### INPUT MATERIAL
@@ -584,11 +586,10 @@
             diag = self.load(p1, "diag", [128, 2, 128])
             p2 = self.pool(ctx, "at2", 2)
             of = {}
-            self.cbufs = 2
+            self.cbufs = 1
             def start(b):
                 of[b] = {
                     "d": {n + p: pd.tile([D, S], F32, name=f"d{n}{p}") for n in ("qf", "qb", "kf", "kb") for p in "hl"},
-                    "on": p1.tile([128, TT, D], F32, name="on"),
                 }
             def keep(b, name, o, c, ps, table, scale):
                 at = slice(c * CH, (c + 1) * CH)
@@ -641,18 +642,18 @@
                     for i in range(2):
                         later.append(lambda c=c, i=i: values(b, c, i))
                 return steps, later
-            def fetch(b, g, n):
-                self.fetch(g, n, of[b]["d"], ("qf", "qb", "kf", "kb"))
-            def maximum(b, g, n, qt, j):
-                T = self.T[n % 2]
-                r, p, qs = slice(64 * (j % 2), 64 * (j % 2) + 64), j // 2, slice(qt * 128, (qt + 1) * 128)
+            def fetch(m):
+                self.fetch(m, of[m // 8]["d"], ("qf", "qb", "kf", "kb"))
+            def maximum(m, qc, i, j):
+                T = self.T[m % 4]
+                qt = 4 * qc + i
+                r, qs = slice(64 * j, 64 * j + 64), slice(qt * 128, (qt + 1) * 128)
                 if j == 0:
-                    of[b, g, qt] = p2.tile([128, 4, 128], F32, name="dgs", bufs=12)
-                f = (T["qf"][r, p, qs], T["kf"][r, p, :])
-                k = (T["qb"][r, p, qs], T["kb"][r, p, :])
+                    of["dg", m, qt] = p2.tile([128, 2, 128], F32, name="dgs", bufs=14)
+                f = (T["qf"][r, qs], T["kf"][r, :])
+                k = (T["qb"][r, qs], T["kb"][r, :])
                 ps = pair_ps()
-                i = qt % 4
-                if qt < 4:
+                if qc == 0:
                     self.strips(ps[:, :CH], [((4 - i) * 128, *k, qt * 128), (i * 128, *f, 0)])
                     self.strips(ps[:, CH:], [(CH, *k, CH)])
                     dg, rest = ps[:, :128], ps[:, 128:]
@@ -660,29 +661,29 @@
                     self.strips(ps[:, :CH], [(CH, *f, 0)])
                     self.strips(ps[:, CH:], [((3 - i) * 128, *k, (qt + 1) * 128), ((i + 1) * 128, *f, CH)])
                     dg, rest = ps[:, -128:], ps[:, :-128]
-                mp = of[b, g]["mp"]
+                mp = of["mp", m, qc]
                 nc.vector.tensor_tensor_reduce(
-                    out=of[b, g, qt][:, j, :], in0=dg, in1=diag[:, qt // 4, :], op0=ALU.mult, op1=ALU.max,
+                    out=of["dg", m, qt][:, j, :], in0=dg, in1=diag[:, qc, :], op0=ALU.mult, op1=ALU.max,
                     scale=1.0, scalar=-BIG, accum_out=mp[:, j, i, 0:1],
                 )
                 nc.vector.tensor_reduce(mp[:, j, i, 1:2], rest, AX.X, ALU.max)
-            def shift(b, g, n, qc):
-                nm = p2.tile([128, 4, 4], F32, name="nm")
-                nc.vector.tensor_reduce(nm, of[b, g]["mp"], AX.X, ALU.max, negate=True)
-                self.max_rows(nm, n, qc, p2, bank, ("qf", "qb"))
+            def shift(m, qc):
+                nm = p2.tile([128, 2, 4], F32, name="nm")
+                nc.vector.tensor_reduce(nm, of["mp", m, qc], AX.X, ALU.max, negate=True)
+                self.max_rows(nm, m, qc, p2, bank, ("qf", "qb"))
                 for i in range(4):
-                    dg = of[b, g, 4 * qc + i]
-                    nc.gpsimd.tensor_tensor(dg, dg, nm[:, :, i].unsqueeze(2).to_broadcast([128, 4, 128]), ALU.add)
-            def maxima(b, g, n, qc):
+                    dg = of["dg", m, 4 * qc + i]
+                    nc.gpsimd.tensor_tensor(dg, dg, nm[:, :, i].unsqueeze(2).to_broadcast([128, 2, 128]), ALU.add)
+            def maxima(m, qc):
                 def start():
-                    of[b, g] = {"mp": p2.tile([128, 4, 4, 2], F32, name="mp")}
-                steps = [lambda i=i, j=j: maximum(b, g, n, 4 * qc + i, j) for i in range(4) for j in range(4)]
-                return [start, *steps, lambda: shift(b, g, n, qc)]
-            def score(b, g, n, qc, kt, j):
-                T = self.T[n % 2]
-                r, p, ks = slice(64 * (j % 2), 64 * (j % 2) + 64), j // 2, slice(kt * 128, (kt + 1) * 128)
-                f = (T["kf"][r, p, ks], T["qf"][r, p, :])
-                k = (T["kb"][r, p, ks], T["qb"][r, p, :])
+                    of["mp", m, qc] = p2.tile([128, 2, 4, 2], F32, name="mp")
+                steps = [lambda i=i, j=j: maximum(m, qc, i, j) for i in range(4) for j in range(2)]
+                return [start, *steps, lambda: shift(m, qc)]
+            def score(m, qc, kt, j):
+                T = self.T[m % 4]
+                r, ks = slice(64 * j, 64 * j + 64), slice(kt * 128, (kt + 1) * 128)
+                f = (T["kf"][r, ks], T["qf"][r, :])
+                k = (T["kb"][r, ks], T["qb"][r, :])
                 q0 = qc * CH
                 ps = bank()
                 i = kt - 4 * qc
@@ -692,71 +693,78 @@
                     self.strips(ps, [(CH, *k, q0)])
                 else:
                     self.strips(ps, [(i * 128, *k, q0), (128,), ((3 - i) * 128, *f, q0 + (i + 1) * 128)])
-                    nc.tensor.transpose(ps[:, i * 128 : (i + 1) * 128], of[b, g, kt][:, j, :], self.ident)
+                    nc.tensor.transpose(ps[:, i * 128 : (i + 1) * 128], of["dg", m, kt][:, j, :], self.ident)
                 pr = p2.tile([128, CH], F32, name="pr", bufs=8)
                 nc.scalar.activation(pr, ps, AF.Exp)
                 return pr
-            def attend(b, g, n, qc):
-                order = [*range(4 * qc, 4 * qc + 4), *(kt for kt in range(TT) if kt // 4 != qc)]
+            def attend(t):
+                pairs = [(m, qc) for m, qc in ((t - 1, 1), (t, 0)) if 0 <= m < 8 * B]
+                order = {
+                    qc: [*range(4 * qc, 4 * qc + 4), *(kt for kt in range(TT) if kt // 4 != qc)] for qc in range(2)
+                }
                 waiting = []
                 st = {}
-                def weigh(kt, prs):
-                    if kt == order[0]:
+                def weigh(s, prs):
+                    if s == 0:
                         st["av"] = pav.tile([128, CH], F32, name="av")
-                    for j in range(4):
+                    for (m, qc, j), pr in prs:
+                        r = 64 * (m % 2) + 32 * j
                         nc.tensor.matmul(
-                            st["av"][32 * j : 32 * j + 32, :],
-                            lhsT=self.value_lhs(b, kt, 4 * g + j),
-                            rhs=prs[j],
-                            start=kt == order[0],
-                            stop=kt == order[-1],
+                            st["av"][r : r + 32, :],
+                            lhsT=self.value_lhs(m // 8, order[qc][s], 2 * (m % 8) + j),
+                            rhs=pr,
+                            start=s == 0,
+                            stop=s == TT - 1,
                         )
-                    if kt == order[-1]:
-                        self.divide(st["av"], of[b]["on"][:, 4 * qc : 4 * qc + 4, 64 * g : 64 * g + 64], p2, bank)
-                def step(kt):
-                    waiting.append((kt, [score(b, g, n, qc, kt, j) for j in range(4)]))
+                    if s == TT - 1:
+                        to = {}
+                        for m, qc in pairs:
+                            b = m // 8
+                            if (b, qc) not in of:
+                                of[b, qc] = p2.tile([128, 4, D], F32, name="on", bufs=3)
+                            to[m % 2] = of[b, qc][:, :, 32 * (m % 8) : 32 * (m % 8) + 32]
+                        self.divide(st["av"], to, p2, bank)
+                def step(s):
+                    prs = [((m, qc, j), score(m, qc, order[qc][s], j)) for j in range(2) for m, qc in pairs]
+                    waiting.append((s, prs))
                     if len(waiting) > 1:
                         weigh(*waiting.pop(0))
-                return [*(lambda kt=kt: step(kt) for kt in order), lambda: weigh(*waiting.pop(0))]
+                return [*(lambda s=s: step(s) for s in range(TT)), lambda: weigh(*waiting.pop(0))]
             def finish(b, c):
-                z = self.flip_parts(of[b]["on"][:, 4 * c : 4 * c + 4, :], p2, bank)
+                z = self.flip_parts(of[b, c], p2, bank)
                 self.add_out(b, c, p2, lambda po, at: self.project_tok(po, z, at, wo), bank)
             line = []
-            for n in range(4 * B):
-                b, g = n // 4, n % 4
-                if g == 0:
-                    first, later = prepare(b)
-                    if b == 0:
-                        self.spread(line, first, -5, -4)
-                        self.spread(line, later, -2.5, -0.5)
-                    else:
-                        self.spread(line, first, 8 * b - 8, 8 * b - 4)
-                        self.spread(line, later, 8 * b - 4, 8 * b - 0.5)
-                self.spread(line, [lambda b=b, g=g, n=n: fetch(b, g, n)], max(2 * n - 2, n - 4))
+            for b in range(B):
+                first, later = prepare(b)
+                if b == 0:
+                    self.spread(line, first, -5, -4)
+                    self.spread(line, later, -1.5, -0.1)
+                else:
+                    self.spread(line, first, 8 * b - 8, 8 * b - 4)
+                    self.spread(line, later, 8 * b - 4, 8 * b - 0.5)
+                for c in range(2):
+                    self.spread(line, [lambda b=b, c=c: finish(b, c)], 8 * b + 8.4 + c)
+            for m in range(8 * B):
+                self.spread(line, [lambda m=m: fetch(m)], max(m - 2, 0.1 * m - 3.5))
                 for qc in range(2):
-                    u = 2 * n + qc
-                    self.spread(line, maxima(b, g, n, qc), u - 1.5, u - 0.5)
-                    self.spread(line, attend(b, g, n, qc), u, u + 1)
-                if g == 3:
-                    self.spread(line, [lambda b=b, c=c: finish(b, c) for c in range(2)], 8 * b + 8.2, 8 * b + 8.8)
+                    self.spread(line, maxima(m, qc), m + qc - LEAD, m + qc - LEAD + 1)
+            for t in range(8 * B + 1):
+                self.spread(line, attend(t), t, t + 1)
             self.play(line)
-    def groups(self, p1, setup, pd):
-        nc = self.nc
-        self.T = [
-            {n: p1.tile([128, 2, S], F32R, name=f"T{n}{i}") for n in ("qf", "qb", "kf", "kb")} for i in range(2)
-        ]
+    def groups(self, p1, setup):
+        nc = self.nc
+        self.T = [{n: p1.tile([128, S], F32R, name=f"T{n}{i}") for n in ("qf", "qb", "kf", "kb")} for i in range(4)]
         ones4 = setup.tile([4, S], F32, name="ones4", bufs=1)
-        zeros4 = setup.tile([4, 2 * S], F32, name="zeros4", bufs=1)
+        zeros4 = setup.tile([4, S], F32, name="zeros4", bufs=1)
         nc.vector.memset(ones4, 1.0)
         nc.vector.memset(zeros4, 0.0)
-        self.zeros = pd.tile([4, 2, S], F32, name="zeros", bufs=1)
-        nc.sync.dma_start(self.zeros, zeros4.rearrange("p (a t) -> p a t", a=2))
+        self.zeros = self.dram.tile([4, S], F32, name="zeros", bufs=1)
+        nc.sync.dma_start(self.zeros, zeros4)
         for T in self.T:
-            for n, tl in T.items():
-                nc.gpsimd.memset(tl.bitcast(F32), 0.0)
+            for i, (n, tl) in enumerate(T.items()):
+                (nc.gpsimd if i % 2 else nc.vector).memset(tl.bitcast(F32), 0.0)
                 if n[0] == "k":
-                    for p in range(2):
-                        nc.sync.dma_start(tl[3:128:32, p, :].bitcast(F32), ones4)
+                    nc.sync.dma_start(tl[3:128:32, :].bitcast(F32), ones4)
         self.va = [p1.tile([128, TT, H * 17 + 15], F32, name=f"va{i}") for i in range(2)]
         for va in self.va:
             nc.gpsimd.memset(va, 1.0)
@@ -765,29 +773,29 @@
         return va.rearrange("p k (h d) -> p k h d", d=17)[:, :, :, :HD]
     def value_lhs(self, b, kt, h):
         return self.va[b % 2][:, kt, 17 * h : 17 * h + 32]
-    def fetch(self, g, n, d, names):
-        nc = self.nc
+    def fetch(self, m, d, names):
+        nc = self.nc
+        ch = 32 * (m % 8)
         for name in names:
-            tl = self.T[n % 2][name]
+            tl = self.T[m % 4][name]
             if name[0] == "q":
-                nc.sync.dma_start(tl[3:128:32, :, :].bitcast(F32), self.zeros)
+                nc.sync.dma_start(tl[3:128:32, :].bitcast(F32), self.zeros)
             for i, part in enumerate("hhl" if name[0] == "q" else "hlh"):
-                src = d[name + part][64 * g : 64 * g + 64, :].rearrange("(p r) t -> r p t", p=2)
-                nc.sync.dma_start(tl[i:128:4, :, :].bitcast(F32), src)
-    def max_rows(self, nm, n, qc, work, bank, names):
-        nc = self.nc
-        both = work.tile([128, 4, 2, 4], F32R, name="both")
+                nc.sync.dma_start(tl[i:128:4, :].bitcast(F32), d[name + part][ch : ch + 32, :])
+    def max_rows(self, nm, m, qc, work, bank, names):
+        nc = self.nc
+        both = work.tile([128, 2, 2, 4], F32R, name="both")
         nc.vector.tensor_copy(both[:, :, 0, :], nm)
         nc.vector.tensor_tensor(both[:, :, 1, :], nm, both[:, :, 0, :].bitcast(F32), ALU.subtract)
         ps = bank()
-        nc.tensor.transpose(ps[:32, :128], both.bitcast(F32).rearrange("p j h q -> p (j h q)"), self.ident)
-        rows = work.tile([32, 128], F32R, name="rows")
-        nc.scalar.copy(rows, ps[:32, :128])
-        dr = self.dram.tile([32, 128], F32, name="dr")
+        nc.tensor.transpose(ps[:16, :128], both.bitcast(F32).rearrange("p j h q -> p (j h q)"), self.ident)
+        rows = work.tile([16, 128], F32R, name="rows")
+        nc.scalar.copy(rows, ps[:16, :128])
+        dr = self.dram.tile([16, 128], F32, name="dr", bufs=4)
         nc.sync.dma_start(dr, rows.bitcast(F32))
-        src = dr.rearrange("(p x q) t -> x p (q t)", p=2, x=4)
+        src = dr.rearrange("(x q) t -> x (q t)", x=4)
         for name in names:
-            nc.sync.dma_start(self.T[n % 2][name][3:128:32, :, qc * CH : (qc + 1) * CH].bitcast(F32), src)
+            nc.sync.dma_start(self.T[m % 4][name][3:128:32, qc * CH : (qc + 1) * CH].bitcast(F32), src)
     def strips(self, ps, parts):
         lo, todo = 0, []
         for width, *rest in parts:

### EXERCISE PROMPT
Scan the entries above, and wherever a line holds the string "strips", copy it.

### TASK RESPONSE
                     self.strips(ps[:, :CH], [((4 - i) * 128, *k, qt * 128), (i * 128, *f, 0)])
                     self.strips(ps[:, CH:], [(CH, *k, CH)])
                     self.strips(ps[:, :CH], [(CH, *f, 0)])
                     self.strips(ps[:, CH:], [((3 - i) * 128, *k, (qt + 1) * 128), ((i + 1) * 128, *f, CH)])
                     self.strips(ps, [(CH, *k, q0)])
                     self.strips(ps, [(i * 128, *k, q0), (128,), ((3 - i) * 128, *f, q0 + (i + 1) * 128)])
     def strips(self, ps, parts):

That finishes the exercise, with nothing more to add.